* _What is being asked_
After the line containing "3, 3, waited=True)", write nothing more; before it, reproduce every line of the material below exactly, starting with the first.

== == ==

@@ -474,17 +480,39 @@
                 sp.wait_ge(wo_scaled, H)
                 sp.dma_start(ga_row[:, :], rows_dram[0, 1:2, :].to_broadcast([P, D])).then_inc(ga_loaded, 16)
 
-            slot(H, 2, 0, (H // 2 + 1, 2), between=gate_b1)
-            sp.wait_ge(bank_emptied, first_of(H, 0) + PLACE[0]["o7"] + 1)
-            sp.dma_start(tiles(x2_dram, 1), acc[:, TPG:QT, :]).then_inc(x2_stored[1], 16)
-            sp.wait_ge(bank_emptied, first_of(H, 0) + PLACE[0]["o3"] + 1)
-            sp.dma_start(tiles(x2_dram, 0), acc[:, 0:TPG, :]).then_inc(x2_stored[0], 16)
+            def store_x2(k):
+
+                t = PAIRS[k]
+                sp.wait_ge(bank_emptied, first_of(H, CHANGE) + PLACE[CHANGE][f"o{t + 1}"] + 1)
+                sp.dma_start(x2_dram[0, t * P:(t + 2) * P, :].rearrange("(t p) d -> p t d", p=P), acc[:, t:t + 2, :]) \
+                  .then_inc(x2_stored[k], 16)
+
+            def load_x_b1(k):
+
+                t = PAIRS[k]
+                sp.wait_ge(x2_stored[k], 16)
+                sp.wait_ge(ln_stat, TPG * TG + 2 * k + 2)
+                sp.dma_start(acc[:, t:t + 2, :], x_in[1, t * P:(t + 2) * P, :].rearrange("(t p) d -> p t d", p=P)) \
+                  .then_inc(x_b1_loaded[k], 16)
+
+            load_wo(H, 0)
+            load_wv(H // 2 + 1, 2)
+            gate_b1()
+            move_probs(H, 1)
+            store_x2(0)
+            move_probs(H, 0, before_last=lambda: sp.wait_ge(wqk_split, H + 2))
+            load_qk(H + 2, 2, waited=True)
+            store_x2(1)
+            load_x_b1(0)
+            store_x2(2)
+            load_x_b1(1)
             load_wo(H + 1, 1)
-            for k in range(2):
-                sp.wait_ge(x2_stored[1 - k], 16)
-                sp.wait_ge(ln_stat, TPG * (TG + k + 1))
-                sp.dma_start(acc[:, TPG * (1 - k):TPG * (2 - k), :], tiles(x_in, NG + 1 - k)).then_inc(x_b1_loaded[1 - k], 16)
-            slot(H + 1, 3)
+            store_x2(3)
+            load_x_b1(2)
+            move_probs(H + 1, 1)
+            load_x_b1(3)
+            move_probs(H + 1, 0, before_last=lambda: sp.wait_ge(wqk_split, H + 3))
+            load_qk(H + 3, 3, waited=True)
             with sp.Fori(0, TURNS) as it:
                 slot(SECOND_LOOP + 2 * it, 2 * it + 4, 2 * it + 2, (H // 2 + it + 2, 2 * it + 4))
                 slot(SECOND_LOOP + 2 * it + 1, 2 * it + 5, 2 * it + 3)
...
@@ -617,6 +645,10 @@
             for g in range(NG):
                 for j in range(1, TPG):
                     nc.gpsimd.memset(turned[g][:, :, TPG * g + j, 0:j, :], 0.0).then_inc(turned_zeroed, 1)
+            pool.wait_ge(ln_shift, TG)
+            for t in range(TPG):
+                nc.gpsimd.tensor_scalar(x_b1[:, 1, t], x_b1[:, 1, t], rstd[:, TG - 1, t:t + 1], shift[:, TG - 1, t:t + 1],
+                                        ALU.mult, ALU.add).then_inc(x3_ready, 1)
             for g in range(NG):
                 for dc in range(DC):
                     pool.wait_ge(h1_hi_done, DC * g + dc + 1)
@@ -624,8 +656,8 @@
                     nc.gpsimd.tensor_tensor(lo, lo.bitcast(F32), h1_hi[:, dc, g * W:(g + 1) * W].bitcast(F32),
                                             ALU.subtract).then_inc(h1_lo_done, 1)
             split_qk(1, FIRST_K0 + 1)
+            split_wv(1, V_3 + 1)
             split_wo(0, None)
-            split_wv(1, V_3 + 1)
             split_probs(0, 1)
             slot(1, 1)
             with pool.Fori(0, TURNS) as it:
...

== == ==

* _Response box_
@@ -474,17 +480,39 @@
                 sp.wait_ge(wo_scaled, H)
                 sp.dma_start(ga_row[:, :], rows_dram[0, 1:2, :].to_broadcast([P, D])).then_inc(ga_loaded, 16)
 
-            slot(H, 2, 0, (H // 2 + 1, 2), between=gate_b1)
-            sp.wait_ge(bank_emptied, first_of(H, 0) + PLACE[0]["o7"] + 1)
-            sp.dma_start(tiles(x2_dram, 1), acc[:, TPG:QT, :]).then_inc(x2_stored[1], 16)
-            sp.wait_ge(bank_emptied, first_of(H, 0) + PLACE[0]["o3"] + 1)
-            sp.dma_start(tiles(x2_dram, 0), acc[:, 0:TPG, :]).then_inc(x2_stored[0], 16)
+            def store_x2(k):
+
+                t = PAIRS[k]
+                sp.wait_ge(bank_emptied, first_of(H, CHANGE) + PLACE[CHANGE][f"o{t + 1}"] + 1)
+                sp.dma_start(x2_dram[0, t * P:(t + 2) * P, :].rearrange("(t p) d -> p t d", p=P), acc[:, t:t + 2, :]) \
+                  .then_inc(x2_stored[k], 16)
+
+            def load_x_b1(k):
+
+                t = PAIRS[k]
+                sp.wait_ge(x2_stored[k], 16)
+                sp.wait_ge(ln_stat, TPG * TG + 2 * k + 2)
+                sp.dma_start(acc[:, t:t + 2, :], x_in[1, t * P:(t + 2) * P, :].rearrange("(t p) d -> p t d", p=P)) \
+                  .then_inc(x_b1_loaded[k], 16)
+
+            load_wo(H, 0)
+            load_wv(H // 2 + 1, 2)
+            gate_b1()
+            move_probs(H, 1)
+            store_x2(0)
+            move_probs(H, 0, before_last=lambda: sp.wait_ge(wqk_split, H + 2))
+            load_qk(H + 2, 2, waited=True)
+            store_x2(1)
+            load_x_b1(0)
+            store_x2(2)
+            load_x_b1(1)
             load_wo(H + 1, 1)
-            for k in range(2):
-                sp.wait_ge(x2_stored[1 - k], 16)
-                sp.wait_ge(ln_stat, TPG * (TG + k + 1))
-                sp.dma_start(acc[:, TPG * (1 - k):TPG * (2 - k), :], tiles(x_in, NG + 1 - k)).then_inc(x_b1_loaded[1 - k], 16)
-            slot(H + 1, 3)
+            store_x2(3)
+            load_x_b1(2)
+            move_probs(H + 1, 1)
+            load_x_b1(3)
+            move_probs(H + 1, 0, before_last=lambda: sp.wait_ge(wqk_split, H + 3))
+            load_qk(H + 3, 3, waited=True)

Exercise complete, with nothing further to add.